Es sei eine folgerichtige Entscheidung von "historischer Tragweite", sagte der Vorsitzende André Wüstner der Deutschen Presse-Agentur. "Sie markiert das Ende des bedeutendsten und zugleich verlustreichsten Einsatzes der Bundeswehr."

Afghanistan: Rückkehr der Bundeswehr

Nun gehe es darum, eine sichere Rückkehr der Soldaten nach Deutschland zu organisieren. Wüstner forderte dafür den Einsatz zusätzlicher Schutz- und Spezialkräfte:

Die Gefahren durch Angriffe von außen dürfen ebenso wenig vernachlässigt werden, wie das Risiko durch mögliche Innentäter.
André Wüstner, Vorsitzender Bundeswehrverband

Der Chef des Bundeswehrverbands forderte zudem eine ehrliche Aufarbeitung des 20 Jahre andauernden Einsatzes. "Auch, wenn vieles gut gelaufen ist, die Bundeswehr ihren Auftrag erfüllt hat, gab es unbestreitbar eine Menge Fehler."
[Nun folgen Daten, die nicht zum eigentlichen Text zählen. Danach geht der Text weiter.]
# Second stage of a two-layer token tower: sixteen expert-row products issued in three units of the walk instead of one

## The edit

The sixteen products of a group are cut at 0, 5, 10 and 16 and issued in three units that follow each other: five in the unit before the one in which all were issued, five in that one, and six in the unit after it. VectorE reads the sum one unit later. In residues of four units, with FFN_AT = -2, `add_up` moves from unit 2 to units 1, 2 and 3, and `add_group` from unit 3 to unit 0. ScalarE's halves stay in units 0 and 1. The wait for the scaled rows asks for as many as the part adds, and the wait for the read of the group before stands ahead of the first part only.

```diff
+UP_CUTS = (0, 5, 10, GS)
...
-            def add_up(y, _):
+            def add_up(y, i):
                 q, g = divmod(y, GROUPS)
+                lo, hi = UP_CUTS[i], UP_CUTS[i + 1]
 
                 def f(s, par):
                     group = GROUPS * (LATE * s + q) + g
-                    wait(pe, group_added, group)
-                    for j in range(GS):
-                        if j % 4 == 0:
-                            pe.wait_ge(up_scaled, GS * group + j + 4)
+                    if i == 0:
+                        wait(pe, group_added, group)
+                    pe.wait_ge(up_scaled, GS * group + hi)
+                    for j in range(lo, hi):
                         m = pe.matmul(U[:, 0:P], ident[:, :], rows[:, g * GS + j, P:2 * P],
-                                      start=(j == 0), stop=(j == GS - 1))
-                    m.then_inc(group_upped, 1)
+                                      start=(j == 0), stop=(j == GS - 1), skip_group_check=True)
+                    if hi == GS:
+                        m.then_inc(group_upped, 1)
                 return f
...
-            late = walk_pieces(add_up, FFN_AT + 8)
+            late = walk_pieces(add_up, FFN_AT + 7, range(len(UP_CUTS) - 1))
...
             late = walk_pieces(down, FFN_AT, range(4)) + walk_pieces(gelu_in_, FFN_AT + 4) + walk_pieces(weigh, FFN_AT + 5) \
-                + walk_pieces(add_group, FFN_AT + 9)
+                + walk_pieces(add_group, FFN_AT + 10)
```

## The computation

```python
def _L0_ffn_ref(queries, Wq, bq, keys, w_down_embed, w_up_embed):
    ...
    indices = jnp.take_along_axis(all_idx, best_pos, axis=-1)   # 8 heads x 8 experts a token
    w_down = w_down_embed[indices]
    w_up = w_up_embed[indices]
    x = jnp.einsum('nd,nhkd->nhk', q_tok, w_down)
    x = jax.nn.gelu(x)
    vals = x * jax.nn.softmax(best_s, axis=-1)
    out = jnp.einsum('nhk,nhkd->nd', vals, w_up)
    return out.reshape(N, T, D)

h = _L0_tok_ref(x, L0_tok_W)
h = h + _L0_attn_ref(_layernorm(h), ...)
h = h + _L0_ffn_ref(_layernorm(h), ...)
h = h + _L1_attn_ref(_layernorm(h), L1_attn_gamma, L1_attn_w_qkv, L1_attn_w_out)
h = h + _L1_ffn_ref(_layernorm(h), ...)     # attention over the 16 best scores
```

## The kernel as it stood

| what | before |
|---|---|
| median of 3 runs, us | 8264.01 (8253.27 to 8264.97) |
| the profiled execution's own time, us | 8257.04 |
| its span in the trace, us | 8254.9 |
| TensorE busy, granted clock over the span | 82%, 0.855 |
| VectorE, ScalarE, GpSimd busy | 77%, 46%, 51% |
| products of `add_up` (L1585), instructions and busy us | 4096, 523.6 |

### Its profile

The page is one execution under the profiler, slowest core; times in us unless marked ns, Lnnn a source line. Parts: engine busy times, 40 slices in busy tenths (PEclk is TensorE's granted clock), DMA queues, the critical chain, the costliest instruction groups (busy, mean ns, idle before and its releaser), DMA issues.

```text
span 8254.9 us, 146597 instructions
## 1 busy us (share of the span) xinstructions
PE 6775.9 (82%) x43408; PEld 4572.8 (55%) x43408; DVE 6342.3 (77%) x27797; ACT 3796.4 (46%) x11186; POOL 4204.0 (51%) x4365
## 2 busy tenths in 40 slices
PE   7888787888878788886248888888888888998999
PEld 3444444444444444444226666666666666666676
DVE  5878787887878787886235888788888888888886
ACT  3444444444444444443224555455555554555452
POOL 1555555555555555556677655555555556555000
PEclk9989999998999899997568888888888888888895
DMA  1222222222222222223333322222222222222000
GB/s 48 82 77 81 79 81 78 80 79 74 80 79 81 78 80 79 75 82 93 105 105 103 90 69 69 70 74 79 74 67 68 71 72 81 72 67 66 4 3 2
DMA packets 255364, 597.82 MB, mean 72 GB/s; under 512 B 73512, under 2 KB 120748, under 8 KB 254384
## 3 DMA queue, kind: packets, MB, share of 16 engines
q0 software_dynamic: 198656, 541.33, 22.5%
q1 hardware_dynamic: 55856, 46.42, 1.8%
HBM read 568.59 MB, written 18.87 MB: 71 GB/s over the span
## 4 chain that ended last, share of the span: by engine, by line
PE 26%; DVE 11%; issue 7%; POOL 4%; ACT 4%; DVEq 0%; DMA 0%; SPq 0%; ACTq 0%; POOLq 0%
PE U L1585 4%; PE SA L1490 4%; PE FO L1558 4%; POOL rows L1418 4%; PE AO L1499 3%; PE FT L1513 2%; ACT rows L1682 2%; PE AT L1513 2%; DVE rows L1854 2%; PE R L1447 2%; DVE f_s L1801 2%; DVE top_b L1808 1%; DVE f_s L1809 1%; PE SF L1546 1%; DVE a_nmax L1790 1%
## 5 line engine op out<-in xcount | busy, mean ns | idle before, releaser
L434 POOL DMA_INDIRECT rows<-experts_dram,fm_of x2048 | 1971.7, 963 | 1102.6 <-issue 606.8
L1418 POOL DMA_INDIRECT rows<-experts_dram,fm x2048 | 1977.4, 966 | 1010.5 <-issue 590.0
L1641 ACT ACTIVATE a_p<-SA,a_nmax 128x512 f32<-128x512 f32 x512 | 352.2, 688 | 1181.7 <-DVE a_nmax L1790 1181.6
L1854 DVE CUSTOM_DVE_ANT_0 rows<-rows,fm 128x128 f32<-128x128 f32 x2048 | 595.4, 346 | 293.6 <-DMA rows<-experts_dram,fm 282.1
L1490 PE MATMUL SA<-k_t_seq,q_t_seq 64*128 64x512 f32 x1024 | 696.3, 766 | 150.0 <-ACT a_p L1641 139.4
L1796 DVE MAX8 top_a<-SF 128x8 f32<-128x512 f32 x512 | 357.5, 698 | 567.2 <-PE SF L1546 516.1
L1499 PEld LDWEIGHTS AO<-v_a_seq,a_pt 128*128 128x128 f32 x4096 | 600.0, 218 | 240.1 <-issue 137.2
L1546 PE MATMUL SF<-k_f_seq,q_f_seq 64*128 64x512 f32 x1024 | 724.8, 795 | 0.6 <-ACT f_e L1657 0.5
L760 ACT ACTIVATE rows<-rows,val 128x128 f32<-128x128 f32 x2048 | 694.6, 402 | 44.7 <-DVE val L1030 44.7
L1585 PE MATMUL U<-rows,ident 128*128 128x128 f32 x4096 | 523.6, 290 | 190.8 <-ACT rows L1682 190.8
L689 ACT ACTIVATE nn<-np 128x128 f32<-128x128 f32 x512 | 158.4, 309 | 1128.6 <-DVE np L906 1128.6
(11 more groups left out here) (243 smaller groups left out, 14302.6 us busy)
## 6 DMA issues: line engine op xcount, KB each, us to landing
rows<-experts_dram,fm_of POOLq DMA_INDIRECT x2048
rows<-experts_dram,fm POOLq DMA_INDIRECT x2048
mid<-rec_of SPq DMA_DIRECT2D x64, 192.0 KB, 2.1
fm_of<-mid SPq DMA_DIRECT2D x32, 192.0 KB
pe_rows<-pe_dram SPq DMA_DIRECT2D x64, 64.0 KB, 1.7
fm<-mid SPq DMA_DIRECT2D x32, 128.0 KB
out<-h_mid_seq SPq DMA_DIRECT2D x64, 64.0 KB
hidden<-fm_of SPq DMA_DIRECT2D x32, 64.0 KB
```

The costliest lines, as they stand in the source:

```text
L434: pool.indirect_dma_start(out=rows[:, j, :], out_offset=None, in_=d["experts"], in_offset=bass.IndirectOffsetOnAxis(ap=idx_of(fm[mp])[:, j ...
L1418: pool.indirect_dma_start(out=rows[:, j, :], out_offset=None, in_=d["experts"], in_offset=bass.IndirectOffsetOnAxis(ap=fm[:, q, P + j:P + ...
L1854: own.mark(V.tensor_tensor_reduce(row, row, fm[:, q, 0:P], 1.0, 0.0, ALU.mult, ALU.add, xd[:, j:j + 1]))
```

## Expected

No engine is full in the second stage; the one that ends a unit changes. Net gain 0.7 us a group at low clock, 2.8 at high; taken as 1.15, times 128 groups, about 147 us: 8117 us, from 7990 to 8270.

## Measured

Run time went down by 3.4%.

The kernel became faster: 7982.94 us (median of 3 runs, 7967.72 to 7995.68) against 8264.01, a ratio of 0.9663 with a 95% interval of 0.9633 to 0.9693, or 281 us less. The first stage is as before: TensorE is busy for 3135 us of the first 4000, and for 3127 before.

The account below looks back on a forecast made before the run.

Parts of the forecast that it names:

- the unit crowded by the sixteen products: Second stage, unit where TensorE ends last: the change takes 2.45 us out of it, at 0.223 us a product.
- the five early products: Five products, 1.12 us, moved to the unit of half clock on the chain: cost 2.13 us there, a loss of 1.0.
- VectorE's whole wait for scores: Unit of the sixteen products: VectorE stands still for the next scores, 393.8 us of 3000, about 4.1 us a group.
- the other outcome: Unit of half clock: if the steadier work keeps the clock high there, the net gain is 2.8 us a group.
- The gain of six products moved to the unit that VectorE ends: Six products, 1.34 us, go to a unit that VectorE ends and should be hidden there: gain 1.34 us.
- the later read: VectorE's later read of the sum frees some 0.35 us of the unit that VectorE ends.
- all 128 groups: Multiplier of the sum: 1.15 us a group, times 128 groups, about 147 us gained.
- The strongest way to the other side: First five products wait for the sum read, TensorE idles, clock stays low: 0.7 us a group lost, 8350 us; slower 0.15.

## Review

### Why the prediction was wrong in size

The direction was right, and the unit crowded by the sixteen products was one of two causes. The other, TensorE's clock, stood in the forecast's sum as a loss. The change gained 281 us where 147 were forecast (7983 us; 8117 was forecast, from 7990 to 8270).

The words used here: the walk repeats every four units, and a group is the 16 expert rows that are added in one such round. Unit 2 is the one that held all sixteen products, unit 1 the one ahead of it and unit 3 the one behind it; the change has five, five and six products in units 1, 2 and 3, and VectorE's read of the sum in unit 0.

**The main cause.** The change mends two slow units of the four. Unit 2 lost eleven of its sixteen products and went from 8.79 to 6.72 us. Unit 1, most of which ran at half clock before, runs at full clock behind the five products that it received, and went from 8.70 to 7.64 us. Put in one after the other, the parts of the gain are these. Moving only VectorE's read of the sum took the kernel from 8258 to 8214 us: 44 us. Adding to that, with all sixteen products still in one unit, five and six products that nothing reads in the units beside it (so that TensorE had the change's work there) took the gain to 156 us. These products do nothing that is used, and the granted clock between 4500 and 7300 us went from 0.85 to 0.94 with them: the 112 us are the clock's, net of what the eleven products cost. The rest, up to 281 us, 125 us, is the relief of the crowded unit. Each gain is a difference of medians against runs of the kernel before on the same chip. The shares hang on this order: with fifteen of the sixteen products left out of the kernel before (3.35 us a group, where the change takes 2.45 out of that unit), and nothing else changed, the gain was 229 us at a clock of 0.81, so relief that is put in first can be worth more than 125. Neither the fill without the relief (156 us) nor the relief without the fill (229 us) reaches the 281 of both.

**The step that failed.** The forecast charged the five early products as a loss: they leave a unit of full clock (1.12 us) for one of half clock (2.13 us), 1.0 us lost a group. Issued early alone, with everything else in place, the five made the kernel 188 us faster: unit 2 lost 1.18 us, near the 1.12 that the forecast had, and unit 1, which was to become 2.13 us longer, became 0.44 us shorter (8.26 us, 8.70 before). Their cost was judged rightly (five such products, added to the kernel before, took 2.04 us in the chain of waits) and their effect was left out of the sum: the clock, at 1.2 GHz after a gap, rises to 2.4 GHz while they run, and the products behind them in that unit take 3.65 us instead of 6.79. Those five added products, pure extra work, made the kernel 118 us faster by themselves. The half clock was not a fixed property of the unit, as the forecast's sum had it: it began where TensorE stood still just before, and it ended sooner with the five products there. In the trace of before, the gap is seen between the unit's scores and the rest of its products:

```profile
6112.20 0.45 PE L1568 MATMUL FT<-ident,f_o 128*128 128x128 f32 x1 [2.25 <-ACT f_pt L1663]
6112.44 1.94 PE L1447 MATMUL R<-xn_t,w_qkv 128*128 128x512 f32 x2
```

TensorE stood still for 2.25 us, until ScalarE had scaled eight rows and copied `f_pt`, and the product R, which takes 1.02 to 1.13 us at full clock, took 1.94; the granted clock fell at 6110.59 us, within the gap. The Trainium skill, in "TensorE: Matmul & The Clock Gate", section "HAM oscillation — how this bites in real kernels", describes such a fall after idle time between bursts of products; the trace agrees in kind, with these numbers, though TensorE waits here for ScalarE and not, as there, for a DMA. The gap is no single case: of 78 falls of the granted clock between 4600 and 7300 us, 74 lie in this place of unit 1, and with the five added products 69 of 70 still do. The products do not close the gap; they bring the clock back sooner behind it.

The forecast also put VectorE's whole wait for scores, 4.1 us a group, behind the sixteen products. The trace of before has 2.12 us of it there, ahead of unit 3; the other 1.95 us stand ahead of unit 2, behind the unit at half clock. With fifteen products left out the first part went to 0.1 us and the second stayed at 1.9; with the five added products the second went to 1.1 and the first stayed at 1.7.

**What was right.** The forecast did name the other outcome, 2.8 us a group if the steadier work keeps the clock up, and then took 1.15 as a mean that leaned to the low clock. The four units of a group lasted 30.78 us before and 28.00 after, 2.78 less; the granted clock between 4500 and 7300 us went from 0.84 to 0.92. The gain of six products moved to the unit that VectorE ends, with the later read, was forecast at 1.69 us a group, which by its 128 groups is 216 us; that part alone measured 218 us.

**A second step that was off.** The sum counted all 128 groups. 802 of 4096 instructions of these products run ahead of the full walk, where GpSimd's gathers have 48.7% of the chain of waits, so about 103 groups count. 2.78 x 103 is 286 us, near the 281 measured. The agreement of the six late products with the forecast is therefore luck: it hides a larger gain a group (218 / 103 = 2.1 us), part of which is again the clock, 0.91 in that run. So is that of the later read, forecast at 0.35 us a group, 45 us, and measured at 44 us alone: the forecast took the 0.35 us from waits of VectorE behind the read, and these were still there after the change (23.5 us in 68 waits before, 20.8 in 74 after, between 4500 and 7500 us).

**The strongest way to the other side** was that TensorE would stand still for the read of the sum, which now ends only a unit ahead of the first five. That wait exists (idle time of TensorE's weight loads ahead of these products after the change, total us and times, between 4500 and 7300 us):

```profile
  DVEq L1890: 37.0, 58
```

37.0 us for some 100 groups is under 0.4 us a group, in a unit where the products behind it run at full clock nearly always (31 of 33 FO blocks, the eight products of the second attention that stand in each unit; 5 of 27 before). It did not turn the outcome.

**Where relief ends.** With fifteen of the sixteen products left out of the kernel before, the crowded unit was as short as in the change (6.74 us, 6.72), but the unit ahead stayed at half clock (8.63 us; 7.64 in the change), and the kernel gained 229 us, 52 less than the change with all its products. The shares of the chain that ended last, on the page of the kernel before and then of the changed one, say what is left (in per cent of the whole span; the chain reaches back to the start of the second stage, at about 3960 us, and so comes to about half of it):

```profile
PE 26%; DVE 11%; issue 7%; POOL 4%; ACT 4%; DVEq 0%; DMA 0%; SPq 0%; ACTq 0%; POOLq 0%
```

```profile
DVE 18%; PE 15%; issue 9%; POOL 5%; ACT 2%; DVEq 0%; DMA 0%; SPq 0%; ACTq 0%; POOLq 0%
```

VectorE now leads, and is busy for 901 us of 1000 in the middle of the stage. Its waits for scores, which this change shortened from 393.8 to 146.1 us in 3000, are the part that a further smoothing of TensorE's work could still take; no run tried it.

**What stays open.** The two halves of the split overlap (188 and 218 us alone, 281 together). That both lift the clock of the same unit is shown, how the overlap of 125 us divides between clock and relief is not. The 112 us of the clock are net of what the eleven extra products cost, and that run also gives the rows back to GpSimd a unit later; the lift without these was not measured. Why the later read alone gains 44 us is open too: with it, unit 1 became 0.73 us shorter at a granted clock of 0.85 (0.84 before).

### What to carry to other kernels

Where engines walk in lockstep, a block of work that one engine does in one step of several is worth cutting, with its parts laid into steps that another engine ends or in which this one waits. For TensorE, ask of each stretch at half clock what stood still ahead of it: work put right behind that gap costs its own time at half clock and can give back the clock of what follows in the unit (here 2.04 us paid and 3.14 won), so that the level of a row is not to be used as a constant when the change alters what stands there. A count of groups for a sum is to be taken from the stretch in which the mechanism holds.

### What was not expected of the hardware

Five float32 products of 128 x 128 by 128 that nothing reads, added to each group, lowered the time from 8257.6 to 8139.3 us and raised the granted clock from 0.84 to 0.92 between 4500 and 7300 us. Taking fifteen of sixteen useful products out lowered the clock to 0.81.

Grafik: Bundeswehr Abzug aus Afghanistan
Quelle: ZDF

Wüstner: Fehleranalyse des Einsatzes

Wüstner nannte die politischen Weichenstellungen, die Definition unterschiedlicher Ziele für den Einsatz sowie "Machbarkeitsillusionen". "Fehler können passieren, aber sie dürfen sich nicht wiederholen", betonte der Oberstleutnant, der selbst in Afghanistan stationiert war.

"Das sind wir allen schuldig: Denen, die in Afghanistan gedient haben, insbesondere den Verwundeten sowie Hinterbliebenen, und denen, die wir in künftige Einsätze entsenden." Wüstner wünschte sich außerdem eine Sondersitzung des Bundestags, "um die Leistungen aller, vom Soldaten über den Entwicklungshelfer bis zum Diplomaten, zu würdigen".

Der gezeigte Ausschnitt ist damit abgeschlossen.